Oh iya, satu lagi nih karena saya penasarn asal kata Jun yang awalnya saya pikir nama orang -- karena tanya Ibu Yatmi beliau tidak tau -- ternyata ada sejarahnya. Jun adalah gerabah gentong tempat air yang memiliki leher sempit -- mirip kendi -- dimana dulunya penjual jamu ini menggunakan Jun untuk menyimpan minuman tradisional ini agar tetap hangat, dari sinilah terlahir nama Jamu Jun.
Btw friends, bisa memesan Jamu Jun dengan dua pilihan. Jika kamu lebih menyukai rasa manis, pesan saja tidak menambahkan bubuk merica. Kalo bagi saya sih pastinya akan menambah merica, karena sensasi pedas-pedasnya merica bikin tertagih. Selain itu bisa merasakan 2in1, manis -- pedas -- manis -- pedas, tidak cepat eneg dan ga boring.
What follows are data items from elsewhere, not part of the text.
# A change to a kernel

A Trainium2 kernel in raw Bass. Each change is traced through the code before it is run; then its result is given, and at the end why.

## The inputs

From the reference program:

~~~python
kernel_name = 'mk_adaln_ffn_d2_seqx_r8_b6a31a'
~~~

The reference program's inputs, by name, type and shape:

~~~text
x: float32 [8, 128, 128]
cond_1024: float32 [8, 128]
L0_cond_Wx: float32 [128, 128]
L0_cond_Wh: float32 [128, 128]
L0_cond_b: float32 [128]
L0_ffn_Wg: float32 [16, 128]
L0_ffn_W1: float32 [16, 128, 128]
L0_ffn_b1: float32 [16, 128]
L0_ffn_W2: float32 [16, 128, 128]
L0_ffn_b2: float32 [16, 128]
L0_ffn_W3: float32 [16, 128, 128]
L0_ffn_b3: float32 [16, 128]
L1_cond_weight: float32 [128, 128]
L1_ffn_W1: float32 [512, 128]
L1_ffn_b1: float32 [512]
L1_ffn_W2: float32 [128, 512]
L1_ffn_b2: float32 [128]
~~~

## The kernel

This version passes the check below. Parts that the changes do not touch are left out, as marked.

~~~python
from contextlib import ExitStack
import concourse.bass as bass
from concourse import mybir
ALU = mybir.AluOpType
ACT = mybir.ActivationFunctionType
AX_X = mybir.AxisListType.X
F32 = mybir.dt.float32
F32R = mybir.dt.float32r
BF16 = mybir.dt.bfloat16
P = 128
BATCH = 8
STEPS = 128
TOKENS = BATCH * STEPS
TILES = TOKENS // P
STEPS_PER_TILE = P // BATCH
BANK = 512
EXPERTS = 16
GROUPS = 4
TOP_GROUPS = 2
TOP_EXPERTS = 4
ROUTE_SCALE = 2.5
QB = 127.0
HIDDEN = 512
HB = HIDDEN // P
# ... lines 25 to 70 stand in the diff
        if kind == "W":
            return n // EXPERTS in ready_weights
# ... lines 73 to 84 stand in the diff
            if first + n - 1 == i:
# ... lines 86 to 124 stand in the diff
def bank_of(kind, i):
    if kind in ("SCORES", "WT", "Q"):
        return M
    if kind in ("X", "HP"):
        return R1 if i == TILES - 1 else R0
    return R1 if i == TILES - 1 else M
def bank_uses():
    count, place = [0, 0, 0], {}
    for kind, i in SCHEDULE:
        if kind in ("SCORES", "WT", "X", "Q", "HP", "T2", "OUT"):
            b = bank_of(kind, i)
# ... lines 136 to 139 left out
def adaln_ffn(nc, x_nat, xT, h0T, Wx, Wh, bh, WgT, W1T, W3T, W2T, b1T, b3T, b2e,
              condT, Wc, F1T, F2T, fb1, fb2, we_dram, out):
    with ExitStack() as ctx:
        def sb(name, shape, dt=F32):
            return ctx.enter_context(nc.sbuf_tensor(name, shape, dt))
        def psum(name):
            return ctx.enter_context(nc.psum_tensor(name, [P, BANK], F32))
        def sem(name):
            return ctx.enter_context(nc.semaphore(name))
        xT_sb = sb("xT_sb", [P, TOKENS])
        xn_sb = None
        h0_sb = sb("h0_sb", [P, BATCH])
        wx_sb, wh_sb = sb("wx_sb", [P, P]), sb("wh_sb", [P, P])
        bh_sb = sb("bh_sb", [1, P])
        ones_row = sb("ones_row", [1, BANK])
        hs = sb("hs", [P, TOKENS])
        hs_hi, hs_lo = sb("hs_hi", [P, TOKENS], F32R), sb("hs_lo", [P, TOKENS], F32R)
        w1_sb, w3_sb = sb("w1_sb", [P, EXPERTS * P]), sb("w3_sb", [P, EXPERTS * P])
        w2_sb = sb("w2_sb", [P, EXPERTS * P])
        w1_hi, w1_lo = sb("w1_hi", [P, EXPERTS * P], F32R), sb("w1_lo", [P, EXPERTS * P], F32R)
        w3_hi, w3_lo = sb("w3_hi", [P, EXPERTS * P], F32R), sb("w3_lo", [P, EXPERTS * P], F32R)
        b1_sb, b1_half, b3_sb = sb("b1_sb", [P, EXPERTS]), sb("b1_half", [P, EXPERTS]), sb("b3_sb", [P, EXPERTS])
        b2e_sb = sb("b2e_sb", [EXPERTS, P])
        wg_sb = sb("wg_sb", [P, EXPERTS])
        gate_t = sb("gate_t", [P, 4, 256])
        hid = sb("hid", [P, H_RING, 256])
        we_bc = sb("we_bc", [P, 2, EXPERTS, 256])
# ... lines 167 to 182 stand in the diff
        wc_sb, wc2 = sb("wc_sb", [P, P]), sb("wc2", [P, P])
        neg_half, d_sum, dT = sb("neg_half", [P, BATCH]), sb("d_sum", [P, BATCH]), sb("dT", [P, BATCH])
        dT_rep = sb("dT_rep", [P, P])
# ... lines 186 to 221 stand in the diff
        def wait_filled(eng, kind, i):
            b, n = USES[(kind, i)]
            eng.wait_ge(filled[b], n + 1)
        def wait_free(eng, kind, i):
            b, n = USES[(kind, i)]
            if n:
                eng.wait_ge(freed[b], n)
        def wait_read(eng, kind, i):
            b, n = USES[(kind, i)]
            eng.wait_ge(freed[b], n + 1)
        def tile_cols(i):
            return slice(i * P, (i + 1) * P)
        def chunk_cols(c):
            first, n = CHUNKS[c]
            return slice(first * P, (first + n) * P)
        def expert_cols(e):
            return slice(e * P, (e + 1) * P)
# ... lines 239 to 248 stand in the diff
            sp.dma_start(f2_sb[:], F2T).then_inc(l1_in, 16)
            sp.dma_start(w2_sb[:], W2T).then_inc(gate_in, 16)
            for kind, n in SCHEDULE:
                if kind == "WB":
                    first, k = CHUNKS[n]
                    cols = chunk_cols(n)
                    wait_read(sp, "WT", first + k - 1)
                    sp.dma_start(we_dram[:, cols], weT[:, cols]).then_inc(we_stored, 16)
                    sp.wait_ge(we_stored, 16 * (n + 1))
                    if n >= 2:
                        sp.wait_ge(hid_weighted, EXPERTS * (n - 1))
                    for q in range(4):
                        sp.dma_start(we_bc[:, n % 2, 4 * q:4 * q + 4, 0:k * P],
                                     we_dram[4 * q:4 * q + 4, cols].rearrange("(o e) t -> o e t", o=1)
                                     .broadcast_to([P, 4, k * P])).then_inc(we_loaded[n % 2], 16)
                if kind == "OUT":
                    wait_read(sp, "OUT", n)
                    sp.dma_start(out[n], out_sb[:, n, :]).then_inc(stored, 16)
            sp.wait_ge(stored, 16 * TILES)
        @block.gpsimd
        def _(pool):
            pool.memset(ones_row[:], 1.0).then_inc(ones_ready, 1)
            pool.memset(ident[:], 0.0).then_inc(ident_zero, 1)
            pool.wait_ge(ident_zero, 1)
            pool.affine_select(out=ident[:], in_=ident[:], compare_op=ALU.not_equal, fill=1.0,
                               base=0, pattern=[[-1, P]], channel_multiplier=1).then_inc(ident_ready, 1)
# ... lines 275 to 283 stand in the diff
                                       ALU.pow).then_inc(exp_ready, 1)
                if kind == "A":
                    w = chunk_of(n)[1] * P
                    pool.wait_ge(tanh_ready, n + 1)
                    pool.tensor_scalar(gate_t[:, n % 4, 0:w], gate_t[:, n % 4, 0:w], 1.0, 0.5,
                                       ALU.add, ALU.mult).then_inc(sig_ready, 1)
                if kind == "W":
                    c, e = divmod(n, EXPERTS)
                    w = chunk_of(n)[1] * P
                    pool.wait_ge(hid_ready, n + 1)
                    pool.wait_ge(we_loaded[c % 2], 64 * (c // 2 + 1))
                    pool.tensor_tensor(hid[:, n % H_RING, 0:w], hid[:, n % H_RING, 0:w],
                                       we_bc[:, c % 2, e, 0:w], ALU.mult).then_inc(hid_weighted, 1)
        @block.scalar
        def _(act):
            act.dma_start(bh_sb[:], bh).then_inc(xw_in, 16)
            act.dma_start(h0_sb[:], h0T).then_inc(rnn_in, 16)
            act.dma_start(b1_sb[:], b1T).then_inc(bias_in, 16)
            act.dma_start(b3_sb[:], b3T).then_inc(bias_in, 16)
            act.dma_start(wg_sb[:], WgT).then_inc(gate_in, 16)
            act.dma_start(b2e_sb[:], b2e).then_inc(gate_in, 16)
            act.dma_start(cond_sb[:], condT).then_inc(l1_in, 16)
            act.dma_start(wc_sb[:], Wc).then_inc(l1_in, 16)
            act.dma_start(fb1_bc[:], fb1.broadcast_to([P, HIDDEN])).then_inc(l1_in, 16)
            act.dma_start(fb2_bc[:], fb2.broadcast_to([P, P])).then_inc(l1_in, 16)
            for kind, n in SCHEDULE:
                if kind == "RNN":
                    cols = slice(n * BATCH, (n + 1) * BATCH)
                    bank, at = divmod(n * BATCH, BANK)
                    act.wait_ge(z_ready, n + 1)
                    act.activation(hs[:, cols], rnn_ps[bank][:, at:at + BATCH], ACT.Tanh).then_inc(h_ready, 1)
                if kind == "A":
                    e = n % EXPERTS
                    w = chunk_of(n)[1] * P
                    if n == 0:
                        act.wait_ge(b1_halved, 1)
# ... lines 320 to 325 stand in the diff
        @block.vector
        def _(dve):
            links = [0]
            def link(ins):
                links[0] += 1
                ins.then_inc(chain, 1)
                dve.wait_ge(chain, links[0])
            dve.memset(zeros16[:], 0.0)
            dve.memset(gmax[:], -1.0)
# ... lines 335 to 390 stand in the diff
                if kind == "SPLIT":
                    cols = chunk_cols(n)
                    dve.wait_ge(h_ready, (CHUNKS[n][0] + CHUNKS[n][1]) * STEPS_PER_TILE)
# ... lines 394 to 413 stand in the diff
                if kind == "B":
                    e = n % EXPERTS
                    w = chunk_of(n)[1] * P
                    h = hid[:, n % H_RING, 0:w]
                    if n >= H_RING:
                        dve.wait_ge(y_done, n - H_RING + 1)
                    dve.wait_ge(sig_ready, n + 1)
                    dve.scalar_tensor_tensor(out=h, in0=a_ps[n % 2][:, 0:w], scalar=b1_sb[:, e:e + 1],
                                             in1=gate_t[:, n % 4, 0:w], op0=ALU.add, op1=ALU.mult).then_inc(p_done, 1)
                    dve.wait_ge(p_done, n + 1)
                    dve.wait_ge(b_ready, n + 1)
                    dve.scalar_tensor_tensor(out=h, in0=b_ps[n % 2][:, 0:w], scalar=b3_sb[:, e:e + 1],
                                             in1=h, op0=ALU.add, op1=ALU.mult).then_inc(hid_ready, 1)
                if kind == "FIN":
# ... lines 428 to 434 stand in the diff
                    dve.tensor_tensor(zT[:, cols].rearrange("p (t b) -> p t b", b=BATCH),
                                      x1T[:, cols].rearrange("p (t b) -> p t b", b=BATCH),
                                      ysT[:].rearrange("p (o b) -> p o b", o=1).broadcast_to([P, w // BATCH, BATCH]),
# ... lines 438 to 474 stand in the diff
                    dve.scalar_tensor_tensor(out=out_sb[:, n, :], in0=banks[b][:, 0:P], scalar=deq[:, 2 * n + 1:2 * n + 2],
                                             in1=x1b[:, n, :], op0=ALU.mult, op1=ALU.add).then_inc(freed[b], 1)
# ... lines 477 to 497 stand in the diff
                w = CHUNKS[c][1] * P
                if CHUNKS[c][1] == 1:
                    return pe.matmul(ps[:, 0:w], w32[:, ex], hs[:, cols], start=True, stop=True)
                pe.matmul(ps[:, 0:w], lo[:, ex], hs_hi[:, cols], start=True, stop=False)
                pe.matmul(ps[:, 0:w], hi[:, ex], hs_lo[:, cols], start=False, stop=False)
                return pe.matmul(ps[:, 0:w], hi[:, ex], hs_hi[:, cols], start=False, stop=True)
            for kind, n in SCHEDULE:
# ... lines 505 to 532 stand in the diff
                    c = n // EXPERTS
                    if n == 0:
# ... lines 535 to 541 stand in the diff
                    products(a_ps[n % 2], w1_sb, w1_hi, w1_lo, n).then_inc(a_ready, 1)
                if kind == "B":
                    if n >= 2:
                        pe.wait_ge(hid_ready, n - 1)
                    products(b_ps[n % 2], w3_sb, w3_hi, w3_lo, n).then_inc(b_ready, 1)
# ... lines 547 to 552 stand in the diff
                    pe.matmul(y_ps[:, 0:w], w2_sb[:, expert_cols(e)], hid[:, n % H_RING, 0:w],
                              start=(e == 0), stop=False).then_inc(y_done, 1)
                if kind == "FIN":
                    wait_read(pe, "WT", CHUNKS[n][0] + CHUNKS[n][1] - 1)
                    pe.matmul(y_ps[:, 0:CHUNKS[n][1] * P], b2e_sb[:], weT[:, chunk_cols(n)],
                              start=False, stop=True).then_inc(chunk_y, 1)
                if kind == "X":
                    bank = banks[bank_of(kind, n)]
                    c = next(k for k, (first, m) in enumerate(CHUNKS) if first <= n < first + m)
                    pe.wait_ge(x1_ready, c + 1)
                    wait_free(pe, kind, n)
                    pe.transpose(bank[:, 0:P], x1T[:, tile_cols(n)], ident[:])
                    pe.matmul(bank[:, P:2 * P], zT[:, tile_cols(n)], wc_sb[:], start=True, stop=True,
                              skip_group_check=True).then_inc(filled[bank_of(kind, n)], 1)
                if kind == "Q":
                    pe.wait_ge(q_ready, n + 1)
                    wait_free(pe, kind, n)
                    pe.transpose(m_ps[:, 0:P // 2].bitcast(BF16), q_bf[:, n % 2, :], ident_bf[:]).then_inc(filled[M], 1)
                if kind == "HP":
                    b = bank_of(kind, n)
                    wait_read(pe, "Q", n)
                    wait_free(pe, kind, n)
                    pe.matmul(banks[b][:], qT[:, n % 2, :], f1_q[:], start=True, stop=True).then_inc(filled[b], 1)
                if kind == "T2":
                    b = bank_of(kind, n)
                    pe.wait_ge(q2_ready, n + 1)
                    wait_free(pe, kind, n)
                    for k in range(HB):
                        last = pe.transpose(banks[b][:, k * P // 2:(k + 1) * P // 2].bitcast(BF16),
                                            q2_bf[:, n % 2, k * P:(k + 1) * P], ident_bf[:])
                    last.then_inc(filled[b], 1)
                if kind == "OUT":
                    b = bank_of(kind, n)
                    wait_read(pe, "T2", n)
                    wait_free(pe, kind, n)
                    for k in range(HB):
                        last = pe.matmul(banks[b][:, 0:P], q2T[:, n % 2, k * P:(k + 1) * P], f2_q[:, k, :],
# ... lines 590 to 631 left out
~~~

Nah friends, tak perlu khawatir ketika badan kurang enak, pusing memikirkan makanan apa yang bisa membantu mengembalikan kebugaran tubuh, Jamu Jun dapat membantu kalian agar badan terasa lebih sehat setelah memakannya, uhm atau meminumnya. Yuk, coba Jamu Jun untuk memperbaiki sistem imun tubuh kita yang seringkali kita abaikan dengan mengkonsumsinya bisa sebagai menu sarapan atau brunch ketika sore hari hingga dinner.